Suppose our significance level is 0.5. The acceptance region is collection of $\bar{x}$s such that $\bar{x} \in [\mu - 1.96 * \sigma_x, \mu + 1.96 * \sigma_x]$. For be correct, we should accept true hypotheses $(A, T)$ and reject false hypotheses $(R, F)$, or else we have a type 1 error $(R, T)$ or type 2 error $(A, F)$. The power of the test $\alpha$ is derived from $\mathbb{P}(\text{type 1 error}) \leq \alpha$.

We set $t = \sqrt{n} (\frac{\bar{x} - \mu_0}{\hat{\sigma}_x})$. As $n \to \infty$, $\hat{\sigma}_x \to \sigma_x$, and $t \sim N(0, 1)$. For the one-sided case, the required confidence level is usually $z(x) > 1.65$.

OLS

Our estimator is $Y_i = \beta_0 + \beta_1 X_i + u_i$, with goal of minimizing the sum of squared residuals $u_i$:

\[\min_{b_0, b_1} \sum_{i=1}^n [Y_i - (b_0 + b_1 X_x)]^2\]

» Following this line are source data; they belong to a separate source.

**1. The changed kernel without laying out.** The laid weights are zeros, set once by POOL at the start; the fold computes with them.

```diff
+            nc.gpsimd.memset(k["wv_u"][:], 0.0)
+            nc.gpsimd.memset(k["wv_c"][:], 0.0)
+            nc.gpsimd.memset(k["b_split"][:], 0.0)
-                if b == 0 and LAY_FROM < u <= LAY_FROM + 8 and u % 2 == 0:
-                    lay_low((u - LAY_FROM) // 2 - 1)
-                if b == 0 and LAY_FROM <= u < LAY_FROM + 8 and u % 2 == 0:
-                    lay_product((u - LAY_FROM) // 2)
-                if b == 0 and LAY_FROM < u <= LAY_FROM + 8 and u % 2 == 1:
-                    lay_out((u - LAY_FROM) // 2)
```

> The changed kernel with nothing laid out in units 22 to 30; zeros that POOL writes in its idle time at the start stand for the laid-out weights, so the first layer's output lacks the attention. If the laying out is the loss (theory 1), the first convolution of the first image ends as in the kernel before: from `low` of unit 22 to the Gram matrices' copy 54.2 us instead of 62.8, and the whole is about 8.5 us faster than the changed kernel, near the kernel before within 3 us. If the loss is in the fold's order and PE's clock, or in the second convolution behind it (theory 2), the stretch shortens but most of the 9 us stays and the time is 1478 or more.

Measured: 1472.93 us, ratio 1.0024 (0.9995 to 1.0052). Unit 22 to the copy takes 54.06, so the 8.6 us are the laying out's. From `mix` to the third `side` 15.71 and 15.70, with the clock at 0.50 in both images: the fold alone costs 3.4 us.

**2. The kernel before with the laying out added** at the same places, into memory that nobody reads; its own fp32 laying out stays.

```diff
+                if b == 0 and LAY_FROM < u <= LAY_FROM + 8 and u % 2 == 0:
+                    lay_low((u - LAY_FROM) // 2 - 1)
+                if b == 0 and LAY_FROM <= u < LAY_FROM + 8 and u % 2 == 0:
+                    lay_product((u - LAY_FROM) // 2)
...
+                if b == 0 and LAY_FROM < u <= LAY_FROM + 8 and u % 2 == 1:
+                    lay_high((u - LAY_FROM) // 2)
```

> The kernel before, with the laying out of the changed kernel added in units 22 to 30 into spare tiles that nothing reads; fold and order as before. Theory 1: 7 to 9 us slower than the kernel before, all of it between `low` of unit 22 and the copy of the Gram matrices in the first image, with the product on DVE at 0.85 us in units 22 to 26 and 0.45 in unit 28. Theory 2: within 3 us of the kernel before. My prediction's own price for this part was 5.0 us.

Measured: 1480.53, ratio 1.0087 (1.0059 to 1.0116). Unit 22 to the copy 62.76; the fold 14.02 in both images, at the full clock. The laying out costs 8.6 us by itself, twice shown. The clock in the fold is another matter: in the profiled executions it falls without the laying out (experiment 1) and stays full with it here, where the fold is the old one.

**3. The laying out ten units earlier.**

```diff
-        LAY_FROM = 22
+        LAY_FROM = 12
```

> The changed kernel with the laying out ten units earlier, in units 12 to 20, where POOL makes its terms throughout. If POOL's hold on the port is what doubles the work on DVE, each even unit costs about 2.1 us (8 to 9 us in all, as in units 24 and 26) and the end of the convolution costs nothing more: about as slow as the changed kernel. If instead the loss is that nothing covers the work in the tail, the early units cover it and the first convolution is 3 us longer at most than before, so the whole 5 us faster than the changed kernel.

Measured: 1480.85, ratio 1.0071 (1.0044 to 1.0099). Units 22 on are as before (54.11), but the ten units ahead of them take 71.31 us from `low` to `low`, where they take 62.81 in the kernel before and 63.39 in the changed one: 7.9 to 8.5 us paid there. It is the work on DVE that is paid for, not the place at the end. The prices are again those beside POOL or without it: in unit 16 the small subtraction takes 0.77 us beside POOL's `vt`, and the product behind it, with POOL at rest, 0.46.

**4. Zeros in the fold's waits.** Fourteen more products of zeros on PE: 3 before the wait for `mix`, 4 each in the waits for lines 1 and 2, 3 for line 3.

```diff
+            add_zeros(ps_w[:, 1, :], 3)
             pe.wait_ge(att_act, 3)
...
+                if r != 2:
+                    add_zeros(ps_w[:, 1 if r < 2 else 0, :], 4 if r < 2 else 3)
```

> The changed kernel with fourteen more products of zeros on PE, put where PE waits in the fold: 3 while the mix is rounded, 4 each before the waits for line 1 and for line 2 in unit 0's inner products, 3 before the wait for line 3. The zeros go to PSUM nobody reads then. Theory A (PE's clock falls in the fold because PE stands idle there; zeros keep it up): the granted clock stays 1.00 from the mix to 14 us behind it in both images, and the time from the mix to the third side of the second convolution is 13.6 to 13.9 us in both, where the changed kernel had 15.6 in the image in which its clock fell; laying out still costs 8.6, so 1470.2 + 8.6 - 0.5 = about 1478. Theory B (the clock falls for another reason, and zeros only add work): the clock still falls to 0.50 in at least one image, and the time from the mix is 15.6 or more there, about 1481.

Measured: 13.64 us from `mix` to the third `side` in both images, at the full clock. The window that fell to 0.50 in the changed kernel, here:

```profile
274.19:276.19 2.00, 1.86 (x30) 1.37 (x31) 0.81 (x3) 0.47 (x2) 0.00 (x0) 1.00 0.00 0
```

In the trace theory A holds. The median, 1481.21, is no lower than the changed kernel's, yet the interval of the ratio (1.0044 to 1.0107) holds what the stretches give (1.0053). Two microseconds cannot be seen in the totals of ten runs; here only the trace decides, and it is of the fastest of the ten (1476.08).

Deriving with respect to both $b_0$ and $b_1$, we have $0 = \frac{1}{n} \sum_{i=1}^n \hat{u}i$, which means the sample average of residuals must be 0, and $\frac{1}{n} \sum{i=1}^n X_i \hat{u}_i$, which means that the coveraince between residuals and $X_i$s must be 0. It yields:

\[\hat{\beta}_1 = \frac{s_{XY}}{s_X^2}\] \[\hat{\beta_0} = \bar{Y} - \hat{B}_1 \bar{X}\]

Note that residuals and errors are different, since the residuals $\hat{u_i} := Y_i - (\hat{\beta}_0 + \hat{\beta}_1 X_i)$ are estimators of the true errors $u_i := Y_i - (\beta_0 + \beta_1 X_i)$.

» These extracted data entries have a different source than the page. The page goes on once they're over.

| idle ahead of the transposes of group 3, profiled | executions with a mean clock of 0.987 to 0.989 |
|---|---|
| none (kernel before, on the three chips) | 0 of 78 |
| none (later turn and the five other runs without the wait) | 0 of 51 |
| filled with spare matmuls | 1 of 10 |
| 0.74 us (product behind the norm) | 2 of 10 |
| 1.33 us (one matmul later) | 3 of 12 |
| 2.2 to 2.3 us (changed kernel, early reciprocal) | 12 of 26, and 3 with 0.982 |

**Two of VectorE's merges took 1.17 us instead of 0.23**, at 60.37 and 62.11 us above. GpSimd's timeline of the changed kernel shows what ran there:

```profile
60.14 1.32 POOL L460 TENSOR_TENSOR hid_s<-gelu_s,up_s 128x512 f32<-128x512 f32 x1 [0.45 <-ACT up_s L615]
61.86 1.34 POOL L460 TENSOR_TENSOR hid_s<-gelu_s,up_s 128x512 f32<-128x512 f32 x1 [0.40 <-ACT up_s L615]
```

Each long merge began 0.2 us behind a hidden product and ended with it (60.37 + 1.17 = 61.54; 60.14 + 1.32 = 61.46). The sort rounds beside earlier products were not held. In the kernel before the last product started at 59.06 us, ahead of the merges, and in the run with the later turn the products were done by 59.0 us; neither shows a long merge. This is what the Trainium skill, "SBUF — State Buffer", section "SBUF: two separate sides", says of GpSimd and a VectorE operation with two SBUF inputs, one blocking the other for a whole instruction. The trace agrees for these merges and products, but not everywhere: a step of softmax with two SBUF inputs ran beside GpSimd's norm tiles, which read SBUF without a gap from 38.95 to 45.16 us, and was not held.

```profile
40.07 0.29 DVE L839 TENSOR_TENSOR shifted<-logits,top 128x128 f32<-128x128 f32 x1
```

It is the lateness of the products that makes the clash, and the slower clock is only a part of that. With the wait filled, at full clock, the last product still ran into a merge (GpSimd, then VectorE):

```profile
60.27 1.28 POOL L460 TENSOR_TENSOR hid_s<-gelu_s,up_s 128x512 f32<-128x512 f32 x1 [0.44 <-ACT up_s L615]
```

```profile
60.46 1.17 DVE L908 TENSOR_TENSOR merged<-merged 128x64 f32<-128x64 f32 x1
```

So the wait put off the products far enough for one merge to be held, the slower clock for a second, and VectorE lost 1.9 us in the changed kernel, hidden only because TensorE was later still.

The SSR or sum of squared residuals is how much of the data can’t be explained by linear regression. The ESS or explained sum of squares is how much can be explained. The TSS or total sum of squares is the total spread of the data.

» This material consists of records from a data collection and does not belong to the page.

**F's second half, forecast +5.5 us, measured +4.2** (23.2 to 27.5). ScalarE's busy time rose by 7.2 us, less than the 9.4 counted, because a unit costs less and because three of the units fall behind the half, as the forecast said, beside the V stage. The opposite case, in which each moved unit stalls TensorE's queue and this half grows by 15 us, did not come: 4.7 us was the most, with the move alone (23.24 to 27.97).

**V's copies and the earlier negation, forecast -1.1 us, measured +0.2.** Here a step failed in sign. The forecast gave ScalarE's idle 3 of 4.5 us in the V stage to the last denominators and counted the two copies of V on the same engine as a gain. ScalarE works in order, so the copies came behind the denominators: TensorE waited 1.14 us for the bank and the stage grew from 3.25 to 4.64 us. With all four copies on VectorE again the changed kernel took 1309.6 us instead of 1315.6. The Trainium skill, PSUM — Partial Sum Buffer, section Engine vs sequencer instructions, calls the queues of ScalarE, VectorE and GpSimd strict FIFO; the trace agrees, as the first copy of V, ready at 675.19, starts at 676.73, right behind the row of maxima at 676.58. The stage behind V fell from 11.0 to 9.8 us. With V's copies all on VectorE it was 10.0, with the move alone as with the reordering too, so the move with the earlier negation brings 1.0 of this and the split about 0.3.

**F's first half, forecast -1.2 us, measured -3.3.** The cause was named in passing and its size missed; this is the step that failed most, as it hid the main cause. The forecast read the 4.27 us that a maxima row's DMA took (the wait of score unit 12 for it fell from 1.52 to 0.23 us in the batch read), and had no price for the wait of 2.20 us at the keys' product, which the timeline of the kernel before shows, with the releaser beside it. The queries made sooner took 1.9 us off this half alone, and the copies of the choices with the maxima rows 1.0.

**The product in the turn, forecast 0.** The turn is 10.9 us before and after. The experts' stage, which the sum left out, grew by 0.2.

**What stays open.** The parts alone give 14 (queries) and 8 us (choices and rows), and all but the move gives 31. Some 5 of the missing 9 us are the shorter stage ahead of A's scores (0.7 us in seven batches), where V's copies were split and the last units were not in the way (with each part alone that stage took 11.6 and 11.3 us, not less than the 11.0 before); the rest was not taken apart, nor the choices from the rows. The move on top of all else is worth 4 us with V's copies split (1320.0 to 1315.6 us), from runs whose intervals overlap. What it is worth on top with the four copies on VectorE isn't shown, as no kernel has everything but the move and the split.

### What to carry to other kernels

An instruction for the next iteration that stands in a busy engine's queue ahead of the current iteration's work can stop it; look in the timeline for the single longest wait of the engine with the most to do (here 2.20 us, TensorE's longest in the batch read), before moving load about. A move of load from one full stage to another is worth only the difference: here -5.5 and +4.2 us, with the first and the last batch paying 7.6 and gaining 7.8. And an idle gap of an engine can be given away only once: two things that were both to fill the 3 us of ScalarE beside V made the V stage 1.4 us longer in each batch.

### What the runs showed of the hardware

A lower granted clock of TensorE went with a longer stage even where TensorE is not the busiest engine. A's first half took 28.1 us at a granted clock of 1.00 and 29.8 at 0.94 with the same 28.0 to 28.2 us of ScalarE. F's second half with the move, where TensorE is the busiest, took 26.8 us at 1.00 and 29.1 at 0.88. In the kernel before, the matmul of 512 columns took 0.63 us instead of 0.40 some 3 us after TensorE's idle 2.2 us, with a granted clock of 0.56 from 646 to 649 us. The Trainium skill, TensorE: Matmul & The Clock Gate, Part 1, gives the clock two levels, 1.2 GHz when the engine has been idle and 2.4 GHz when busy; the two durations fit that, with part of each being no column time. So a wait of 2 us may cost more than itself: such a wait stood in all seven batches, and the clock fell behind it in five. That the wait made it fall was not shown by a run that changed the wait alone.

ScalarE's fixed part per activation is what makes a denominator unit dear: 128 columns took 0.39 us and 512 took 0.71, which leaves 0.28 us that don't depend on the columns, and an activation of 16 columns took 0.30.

\[TSS =\sum_{i=1}^n (Y_i - \bar{Y})^2 = \sum_{i=1}^n \hat{u_i}^2 + \hat{\beta_1}^2 \sum_{i=1}^n (X_i - \bar{X})^2 = ESS + SSR\]

Finally, $R^2 = \frac{ESS}{TSS}$ and represents the proportion of the variation in $Y$ explained by the variation in $X$.

Homoskedastic errors have $Var(u_i) = \sigma_u^2$. Under heteroskedasticity, $\hat{\beta}_1$ will be consistent, unbiased, and asymptotically normal but not efficent. We use a different formula for standard error which usually produces higher values.

Omitted variable bias occurs when we have a omitted variable $Z$ and the coefficient $\beta_2 \neq 0$ and $\hat{sigma}{XZ} \neq 0$, resulting in a bias of $\hat{B_1} = \beta_1 + \beta_2 \frac{\hat{\sigma}{XZ}}{\hat{\sigma}X^2} + \frac{\hat{\sigma}{Xu}}{\hat{\sigma}_X^2}$.